Fiquei pensando, depois de minha maratona de final de semana na Netflix, porque eu confesso que o casamento ainda está de pé, mais adiante. Cheguei à percepção de que a infância não é só inalcançável a nós, adultos, mas às próprias crianças, uma vez que é um período no qual não possuem autonomia sobre nada. Ninguém pergunta às crianças as “perguntas importantes”, porque se acredita que é preciso muito tempo nesse planeta para uma resposta encorpada, séria, relevante. No lugar disso, o que se faz é deduzir por elas; deduzir o que pode ser bom, o que pode ser ruim, entre outras coisas. Não só isso, mas a infância é um período no qual nos acumulamos de uma moral que não é nossa, de costumes que não são nossos e de uma educação que ainda não sabemos a quê se destinará.

Vou além, se me permite, e penso que o meio onde se nasce, as pessoas que nos rodeamos, as dificuldades e limitações que passamos, podem ser mudadas e vencidas quando adultos; não quando crianças. Órfãos, por exemplo, têm aquela realidade depositada diante de si e nada podem fazer a respeito. O direito à infância, na nossa concepção de infância, que deveria ser universal, é poucas vezes um direito de fato. Para Cordelia, por exemplo… Digo, para Penélope… Qual é seu nome mesmo, menina? Ah sim, Anne Shirley! Para a menina, cuja memória não acolhe uma relação com os pais, está tudo nas mãos de outras pessoas; esses adultos, seres estranhos e ranzinzas. Mas não tem problema, se o provérbio é “quem tem um amigo tem tudo”, eu diria “quem tem imaginação, tem um amigo”. Ou seja, de qualquer forma, ela tem tudo.

“Eu prefiro imaginar a lembrar”.

— Anne Shirley em Anne With An E.

Escapando do orfanato para viver em lares cujo comportamento abusivo é uma rotina, e voltando ao orfanato porque lares assim não conseguem enraizar um futuro, Anne é escolhida para viajar para o interior e morar com os Cuthberts, dois irmãos solitários, que ao passo que envelhecem e encontram limitações físicas, percebem a necessidade de um garoto para ajudá-los… Pois é, o desejo era por um garoto, e não por uma jovenzinha ruiva, magra, baixinha e que fala literalmente por todas as pessoas no ambiente. Enviada por engano, ela precisa imediatamente convencer Marilla e Matthew a não se desfazerem dela. Entre suas qualidades, vale destacar um estranho conhecimento de literatura e poesia. Ela recita muito bem, e se você já leu Jane Eyre, ambos terão horas para preencherem.

Anne With An E
Anne With An E

Anne é dramática como só algumas crianças conseguem ser. É de uma honestidade e ingenuidade quase preocupantes. Além de passar seus dias imaginando ser uma princesa (imaginando muita coisa, na verdade), vive reclamando de seu cabelo ruivo, suas sardas, ou sobre seu aspecto físico no geral. Não faz muito sentido, já que a atriz escolhida para o papel é linda, mas a gente sabe que muitas vezes a autoestima acaba sendo quase uma construção dos outros, posta em nossa bandeja pronta. Vale destacar também a coragem, a lealdade (eu já falei que ela fala demais?) e um otimismo constante. As características citadas, aqui muito exploradas,  são suficientes para fazerem qualquer pessoa odiar ou amar a protagonista. Aos que amarem, fiquem à vontade, sigam suas tradições de maratona e desfrutem: vocês têm uma ótima série pela frente.

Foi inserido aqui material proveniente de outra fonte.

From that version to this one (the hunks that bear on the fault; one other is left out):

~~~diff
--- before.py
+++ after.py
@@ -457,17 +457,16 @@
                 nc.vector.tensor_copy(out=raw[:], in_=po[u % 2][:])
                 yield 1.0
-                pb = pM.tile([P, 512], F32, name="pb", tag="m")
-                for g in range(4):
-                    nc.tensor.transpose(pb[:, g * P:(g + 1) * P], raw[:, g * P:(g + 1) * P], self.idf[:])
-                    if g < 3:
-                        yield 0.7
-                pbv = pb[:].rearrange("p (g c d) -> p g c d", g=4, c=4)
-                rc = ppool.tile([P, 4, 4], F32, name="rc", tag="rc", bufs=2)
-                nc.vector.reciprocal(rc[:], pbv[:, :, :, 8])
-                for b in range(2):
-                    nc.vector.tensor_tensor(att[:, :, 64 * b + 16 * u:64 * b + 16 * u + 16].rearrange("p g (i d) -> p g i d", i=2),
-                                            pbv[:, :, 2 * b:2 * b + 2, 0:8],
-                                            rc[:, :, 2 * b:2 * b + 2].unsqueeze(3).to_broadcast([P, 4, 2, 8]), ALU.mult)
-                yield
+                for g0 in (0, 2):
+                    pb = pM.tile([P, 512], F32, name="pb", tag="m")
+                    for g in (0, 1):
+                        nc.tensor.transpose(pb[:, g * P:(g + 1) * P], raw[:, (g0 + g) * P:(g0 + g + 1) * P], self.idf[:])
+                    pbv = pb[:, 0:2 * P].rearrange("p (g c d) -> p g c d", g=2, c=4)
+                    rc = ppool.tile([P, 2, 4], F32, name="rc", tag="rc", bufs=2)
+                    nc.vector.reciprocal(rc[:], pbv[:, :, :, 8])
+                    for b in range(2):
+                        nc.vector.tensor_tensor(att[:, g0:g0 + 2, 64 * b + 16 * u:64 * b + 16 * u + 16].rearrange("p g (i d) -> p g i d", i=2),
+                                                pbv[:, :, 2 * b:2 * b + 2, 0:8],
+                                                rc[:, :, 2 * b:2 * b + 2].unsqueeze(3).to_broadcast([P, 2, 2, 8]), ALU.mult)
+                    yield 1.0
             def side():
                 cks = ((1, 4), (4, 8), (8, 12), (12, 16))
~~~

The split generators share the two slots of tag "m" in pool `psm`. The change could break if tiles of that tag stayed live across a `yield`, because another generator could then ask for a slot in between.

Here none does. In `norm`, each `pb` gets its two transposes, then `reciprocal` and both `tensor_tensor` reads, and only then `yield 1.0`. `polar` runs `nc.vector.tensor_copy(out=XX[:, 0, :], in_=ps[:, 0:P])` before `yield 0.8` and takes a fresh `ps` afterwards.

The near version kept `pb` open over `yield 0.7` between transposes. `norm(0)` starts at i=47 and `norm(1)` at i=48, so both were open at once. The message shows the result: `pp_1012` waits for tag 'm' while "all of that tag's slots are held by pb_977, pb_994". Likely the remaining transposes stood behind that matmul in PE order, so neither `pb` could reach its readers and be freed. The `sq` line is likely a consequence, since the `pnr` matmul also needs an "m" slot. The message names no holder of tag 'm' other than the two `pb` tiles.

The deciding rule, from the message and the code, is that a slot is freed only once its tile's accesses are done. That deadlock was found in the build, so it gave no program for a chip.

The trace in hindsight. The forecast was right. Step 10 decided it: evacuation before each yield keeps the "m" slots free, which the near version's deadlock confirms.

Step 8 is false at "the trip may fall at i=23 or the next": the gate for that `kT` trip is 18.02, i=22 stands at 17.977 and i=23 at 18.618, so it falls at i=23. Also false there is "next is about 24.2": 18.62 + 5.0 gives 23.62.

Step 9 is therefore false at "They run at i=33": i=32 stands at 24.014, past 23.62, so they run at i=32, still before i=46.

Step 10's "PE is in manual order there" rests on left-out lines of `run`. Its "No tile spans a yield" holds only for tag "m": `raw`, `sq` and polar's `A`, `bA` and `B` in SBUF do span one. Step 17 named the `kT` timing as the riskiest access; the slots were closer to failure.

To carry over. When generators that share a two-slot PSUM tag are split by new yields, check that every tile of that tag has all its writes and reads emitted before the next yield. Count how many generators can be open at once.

Anne é uma produção canadense, criada pelo canal CBC, que ganhou o mundo ao entrar no catálogo da Netflix com o título de Anne With An E — mais singular e mais parecido com sua protagonista. A base para a história vem do romance Anne of Green Gables de 1908 escrito pela autora Lucy Maud Montgomery, também do Canadá. Publicado por aqui como Anne de Green Gables, talvez você já tenha esbarrado nessa história por aí, afinal, além de vender milhões de cópias, a mídia em geral se apropriou da obra, adaptando para filmes, filmes para a tevê, peças de teatro, séries de televisão, séries de rádio, entre outros conteúdos. Além disso, a escritora tratou de criar uma série de livros que acompanhassem sua heroína pela vida.

Anne With An E
Anne With An E

Com uma bagagem tão completa, é natural perguntar-se o que há de tão apelativo nessa história. Antes de mais nada, o público infantil abraçou o livro. Por mais que seja uma história para todas as idades (algo que se evidencia na série), há um forte apelo que justifica o acolhimento das crianças e a decisão dos pais de lhes repassarem o clássico. Como não li o livro, meu foco fica em falar sobre a série e a boa experiência que eu tive ao escolhê-la como companhia em uma madrugada qualquer.

“Eu decidi aproveitar essa viagem. Por experiência própria, sei que você pode, quase sempre, aproveitar algo se você se decidir a isso com firmeza”.

— Anne Shirley em Anne With An E.

Há um senso de ensinamento, de moral, durante os episódios, como se a série fosse uma fábula. Às vezes a moral é evidente, didática, como nas histórias clássicas. Às vezes nós precisamos fazer algum esforço — e é sempre positivo quando uma produção nos requer algum esforço. Ao abordar histórias como essa, há sempre três caminhos para seguir: amadurecer o enredo e falar com os adultos, infantilizar o enredo e falar com as crianças ou uma mistura dos dois. Dessa forma, enquanto para alguns a série pode oferecer uma companhia (semelhante à geração Harry Potter), para outros pode ser nostálgica. De um jeito ou de outro, todos os públicos são contemplados.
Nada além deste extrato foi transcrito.